## INFORMATION SHOWN
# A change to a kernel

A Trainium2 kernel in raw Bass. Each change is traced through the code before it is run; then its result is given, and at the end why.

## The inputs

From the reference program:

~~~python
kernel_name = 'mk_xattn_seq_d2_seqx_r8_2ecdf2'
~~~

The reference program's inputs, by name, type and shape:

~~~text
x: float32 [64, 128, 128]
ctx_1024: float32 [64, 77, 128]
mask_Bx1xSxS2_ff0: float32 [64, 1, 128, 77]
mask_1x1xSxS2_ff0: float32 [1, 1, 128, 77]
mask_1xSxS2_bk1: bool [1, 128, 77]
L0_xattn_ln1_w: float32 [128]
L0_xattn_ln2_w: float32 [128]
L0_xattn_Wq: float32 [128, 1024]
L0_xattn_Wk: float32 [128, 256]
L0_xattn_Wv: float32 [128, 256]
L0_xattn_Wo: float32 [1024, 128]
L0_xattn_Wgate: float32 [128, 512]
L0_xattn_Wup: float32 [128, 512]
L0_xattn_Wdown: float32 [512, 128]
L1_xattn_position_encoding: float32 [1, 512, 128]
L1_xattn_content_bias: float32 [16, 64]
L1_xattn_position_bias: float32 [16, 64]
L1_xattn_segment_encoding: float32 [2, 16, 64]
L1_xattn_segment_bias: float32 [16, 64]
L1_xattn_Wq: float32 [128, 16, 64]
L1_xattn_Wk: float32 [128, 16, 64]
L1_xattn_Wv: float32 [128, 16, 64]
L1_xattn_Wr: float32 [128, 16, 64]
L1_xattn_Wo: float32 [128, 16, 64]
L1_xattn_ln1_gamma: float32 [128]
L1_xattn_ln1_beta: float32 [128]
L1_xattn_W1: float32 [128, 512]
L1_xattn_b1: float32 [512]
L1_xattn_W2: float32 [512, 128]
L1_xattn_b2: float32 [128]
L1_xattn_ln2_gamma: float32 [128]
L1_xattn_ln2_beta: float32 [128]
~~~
* * *
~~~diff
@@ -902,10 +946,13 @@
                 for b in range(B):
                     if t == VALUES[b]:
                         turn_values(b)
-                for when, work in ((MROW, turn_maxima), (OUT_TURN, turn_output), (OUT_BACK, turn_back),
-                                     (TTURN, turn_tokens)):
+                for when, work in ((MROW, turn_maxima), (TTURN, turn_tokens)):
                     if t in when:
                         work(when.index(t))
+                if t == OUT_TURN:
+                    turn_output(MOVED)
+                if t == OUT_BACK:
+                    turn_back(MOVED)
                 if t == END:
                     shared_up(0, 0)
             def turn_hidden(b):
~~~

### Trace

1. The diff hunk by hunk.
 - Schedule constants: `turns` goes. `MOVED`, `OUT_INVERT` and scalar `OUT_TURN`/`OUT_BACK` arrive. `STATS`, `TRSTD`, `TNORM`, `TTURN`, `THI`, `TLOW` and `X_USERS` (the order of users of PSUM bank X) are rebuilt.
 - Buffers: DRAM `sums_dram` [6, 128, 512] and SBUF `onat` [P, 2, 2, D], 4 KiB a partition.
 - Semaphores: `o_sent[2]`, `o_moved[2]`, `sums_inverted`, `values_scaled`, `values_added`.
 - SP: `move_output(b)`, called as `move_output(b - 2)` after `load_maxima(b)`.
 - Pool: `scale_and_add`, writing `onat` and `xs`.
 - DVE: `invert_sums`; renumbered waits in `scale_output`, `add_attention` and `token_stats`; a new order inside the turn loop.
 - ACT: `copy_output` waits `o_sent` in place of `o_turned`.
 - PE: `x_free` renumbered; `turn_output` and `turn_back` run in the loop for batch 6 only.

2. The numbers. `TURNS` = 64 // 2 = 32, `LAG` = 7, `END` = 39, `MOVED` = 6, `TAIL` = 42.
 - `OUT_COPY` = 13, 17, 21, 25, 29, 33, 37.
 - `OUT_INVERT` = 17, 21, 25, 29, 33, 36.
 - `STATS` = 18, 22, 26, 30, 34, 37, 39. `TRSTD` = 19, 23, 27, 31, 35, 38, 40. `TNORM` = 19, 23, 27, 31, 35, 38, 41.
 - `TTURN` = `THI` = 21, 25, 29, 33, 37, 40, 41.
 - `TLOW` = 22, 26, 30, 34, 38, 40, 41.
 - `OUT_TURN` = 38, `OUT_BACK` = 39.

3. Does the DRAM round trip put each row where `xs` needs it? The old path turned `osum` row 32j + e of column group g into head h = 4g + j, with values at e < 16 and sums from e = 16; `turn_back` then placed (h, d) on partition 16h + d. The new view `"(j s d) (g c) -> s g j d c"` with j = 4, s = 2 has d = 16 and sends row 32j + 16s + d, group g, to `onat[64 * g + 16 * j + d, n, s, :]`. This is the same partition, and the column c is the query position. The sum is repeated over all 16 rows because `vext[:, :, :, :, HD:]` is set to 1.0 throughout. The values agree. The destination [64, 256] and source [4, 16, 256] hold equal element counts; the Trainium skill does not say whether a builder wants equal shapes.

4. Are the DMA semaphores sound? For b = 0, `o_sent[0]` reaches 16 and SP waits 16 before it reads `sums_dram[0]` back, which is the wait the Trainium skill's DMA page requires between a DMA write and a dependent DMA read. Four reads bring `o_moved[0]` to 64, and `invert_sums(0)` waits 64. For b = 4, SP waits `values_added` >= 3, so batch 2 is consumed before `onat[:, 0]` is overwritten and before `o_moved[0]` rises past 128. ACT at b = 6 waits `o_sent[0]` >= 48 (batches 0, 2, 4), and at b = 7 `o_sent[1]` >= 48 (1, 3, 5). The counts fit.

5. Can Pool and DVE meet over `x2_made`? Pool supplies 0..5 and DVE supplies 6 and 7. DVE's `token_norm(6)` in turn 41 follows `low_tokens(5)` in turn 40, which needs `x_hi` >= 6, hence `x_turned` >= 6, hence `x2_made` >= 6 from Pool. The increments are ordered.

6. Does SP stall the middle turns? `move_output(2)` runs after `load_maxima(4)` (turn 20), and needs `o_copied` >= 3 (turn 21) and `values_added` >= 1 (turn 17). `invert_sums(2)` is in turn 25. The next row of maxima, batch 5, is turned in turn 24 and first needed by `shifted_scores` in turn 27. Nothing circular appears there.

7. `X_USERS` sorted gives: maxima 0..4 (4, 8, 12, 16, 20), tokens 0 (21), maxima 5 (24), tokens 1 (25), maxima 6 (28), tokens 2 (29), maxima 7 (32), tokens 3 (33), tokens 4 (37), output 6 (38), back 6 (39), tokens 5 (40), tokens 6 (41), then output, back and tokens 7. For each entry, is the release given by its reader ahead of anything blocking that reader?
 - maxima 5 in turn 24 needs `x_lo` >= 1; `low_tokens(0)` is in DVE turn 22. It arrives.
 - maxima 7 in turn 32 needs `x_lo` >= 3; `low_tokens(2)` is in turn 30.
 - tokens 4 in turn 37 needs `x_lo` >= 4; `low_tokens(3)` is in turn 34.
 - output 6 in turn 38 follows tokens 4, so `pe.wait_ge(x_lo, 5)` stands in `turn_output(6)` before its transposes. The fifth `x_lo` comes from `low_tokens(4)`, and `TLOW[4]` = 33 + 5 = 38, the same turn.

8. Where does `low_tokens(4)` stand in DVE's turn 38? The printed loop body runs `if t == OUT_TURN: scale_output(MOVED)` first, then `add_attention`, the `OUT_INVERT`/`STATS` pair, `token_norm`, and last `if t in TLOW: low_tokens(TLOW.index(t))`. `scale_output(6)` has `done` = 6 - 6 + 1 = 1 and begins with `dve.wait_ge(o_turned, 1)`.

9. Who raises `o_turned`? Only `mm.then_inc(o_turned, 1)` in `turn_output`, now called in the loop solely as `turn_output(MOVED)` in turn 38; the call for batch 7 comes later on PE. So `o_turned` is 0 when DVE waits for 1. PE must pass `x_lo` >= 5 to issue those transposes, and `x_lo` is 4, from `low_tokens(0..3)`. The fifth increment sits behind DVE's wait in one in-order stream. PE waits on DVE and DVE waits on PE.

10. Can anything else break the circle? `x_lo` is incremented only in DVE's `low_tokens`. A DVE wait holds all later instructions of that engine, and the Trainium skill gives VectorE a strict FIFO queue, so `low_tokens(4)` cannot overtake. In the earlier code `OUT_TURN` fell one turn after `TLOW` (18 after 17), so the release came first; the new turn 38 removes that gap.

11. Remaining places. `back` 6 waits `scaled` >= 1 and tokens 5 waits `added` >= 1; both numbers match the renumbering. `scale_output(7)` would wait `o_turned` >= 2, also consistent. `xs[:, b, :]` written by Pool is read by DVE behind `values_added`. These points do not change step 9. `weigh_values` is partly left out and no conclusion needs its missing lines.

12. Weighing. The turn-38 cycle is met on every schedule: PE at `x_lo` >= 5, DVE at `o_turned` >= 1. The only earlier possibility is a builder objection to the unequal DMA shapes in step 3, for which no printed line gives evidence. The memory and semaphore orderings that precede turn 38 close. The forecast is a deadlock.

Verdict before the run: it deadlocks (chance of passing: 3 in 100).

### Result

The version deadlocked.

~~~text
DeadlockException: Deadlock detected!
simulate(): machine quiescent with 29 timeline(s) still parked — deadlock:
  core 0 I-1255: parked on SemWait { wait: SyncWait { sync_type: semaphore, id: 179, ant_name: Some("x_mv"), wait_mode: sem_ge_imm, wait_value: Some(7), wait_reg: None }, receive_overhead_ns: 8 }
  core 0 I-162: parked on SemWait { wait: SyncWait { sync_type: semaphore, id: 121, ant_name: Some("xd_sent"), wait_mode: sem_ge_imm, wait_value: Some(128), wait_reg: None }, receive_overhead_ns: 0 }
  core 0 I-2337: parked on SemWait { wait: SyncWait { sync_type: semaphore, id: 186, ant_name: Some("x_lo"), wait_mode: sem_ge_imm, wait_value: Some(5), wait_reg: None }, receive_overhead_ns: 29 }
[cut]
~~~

## GOAL OF THE EXERCISE
Lines that contain "step" are the result; find them in the entries above and copy each one.

## COMPLETED EXERCISE
11. Remaining places. `back` 6 waits `scaled` >= 1 and tokens 5 waits `added` >= 1; both numbers match the renumbering. `scale_output(7)` would wait `o_turned` >= 2, also consistent. `xs[:, b, :]` written by Pool is read by DVE behind `values_added`. These points do not change step 9. `weigh_values` is partly left out and no conclusion needs its missing lines.
12. Weighing. The turn-38 cycle is met on every schedule: PE at `x_lo` >= 5, DVE at `o_turned` >= 1. The only earlier possibility is a builder objection to the unequal DMA shapes in step 3, for which no printed line gives evidence. The memory and semaphore orderings that precede turn 38 close. The forecast is a deadlock.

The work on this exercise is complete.